The invention is therefore based on the task of developing the
combustion chamber and/or thrust nozzle which is inexpensive to
manufacture, and is characterized by greater static and dynamic
strength against the forces arising from the internal pressure of
the combustion chamber due to the occurring temperature differences
in manufacture or operation, and which is lighter in weight than
the known designs. According to the invention, it is solved by
arranging the capillary tubes around the longitudinally extending
combustion chamber axis and/or thrust nozzle axis with spacings
therebetween being uniformly maintained either over the entire
length of the thrust generator, or at least in defined sections
thereof. A metallic layer, particularly a layer which is applied by
electroplating is arranged to positively embrace the tubes either
at their radially outer or radially inner peripheral regions and
also to bridge the gaps therebetween.
In another form of the inventive construction of combustion chamber
or thrust nozzle which is particularly inexpensive and light in
weight the capillary tubes or tubular elements are formed with
constant cross sections over substantially their entire length and
are dimensioned so that the tubes lie next to each other and
without any spacing therebetween only at the narrowest cross
sections of the thrust nozzle. With such an arrangement not only is
the circumference of the diverging part of the thrust nozzle
covered by the capillary tubes and by the parts of the metallic
layer which is applied by electroplating to bridge the spaces
between them but also the circumference of the combustion chamber
and the convergent part of the thrust nozzle with the exception of
the neck portion thereof.
Because of the intimate bond, which extends over a relatively large
area between the metallic layer and the capillary tubes and the
comparitively high flow velocities of the cooling medium resulting
from the fact that the tubes remain substantially constant in cross
section from the neck of the thrust nozzle to the rear end of the
thrust nozzle, a sufficient cooling is assured in both forms of
construction of the invention.
In accordance with a further feature of the invention, the tubular
elements located at the discharge end of the thrust nozzle are bent
outwardly and are imbedded in the radial outer zone of a stiff
nozzle ring which is electroplated into position when the metallic
layer is applied by electroplating. The radial inner surface of the
ring is not profiled and it is flush with the parts of the metallic
layer which lie within the region of the inner nozzle contour
between the tubular elements. This design brings about two
advantages: First the nozzle terminating ring serves to provide a
stiffening element for the discharge end of the thrust nozzle or
combustion chamber. Secondly, it permits a smooth and even
discharge flow from the combustion chamber or nozzle.

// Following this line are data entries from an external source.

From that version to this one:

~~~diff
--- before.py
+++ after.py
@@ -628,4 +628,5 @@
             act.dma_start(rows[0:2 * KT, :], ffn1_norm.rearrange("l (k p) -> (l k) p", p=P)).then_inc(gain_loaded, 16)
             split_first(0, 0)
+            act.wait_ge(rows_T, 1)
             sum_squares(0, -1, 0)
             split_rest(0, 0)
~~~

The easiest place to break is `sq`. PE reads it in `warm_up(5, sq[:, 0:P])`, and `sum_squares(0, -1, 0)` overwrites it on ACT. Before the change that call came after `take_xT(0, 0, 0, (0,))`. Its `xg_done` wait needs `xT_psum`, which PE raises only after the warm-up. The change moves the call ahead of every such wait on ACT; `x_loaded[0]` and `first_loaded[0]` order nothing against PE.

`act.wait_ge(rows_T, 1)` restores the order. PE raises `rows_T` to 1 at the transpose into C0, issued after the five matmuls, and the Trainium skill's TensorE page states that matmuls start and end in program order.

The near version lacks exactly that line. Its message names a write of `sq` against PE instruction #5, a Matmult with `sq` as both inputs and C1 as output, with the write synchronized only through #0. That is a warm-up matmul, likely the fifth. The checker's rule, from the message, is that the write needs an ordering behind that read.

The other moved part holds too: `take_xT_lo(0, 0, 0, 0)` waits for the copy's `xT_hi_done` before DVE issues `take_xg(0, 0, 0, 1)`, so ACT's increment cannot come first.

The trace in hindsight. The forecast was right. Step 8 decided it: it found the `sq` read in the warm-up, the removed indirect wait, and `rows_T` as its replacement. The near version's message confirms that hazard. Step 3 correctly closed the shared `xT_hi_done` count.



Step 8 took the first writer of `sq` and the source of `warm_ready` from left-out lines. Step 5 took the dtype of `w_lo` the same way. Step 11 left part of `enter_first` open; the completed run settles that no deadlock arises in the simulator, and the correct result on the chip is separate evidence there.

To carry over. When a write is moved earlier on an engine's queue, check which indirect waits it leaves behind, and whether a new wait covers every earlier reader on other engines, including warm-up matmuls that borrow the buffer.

The invention provides also an improved method for manufacturing
the combustion chamber and/or the thrust nozzle, which comprises
providing a combustion chamber and/or thrust nozzle core with an
electrically conductive surface which determines the inner contour
of the combustion chamber and/or thrust nozzle, machining out the
core surface particularly by milling continuous longitudinal
grooves which are separated from one another at least in sections
by bridging portions or lands, inserting suitably formed and shaped
capillary tubes into the grooves between the lands, and applying by
electroplating a metallic layer on the outwardly pointing
peripheral regions of the capillary tubes or shapes and on the
surfaces of the core lands located between the tubular shapes.
Accordingly, it is an object of the invention to provide an
improved method for forming a combustion chamber and/or a thrust
nozzle which comprises forming a core which determines the inner
contour, machinging out the core surface to form longitudinally
extending grooves, inserting individual tubular elements forming
closed longitudinally extending cooling channels within the grooves
and applying electroplating a metallic layer on the outward
peripheral regions of the capillary tubes and the spaces between
the tubes over the core.
A further object of the invention is to provide an improved
combustion chamber construction which includes a wall formed by
longitudinally extending spaced tubular elements forming cooling
medium conduits which are firmly held together in a pressure-tight
manner by a layer of an electroplated metal material which
positively embraces the tubes at their radially inner portions or
radial outward portions, and wherein the tubes are made of
substantially uniform cross sections through out the length and are
either maintained in spaced relationship throughout their lengths,
or are arranged in contacting relationship only at the narrowest
cross section.
A further object of the invention is to provide a combustion
chamber or nozzle construction which is simple in design, rugged in
construction, and economical to manufacture.
The various features of novelty which characterize the invention
are pointed out with particularity in the claims annexed to and
forming a part of this specification. For a better understanding of
the invention, its operating advantages and specific objects
attained by its use, reference should be had to the accompanying
drawings and descriptive matter in which there are illustrated and
described preferred embodiments of the invention .
BRIEF DESCRIPTION OF THE DRAWINGS
In the drawings:
FIG. 1 is an axial sectional view of a combustion chamber
constructed in accordance with the invention;
FIG. 2 is a partial section taken along the line II--II of FIG. 1;
and
FIG. 3 is a section similar to FIG. 1 of another embodiment of the
invention; and
FIG. 4 is a section taken along the line IV--IV of FIG. 3.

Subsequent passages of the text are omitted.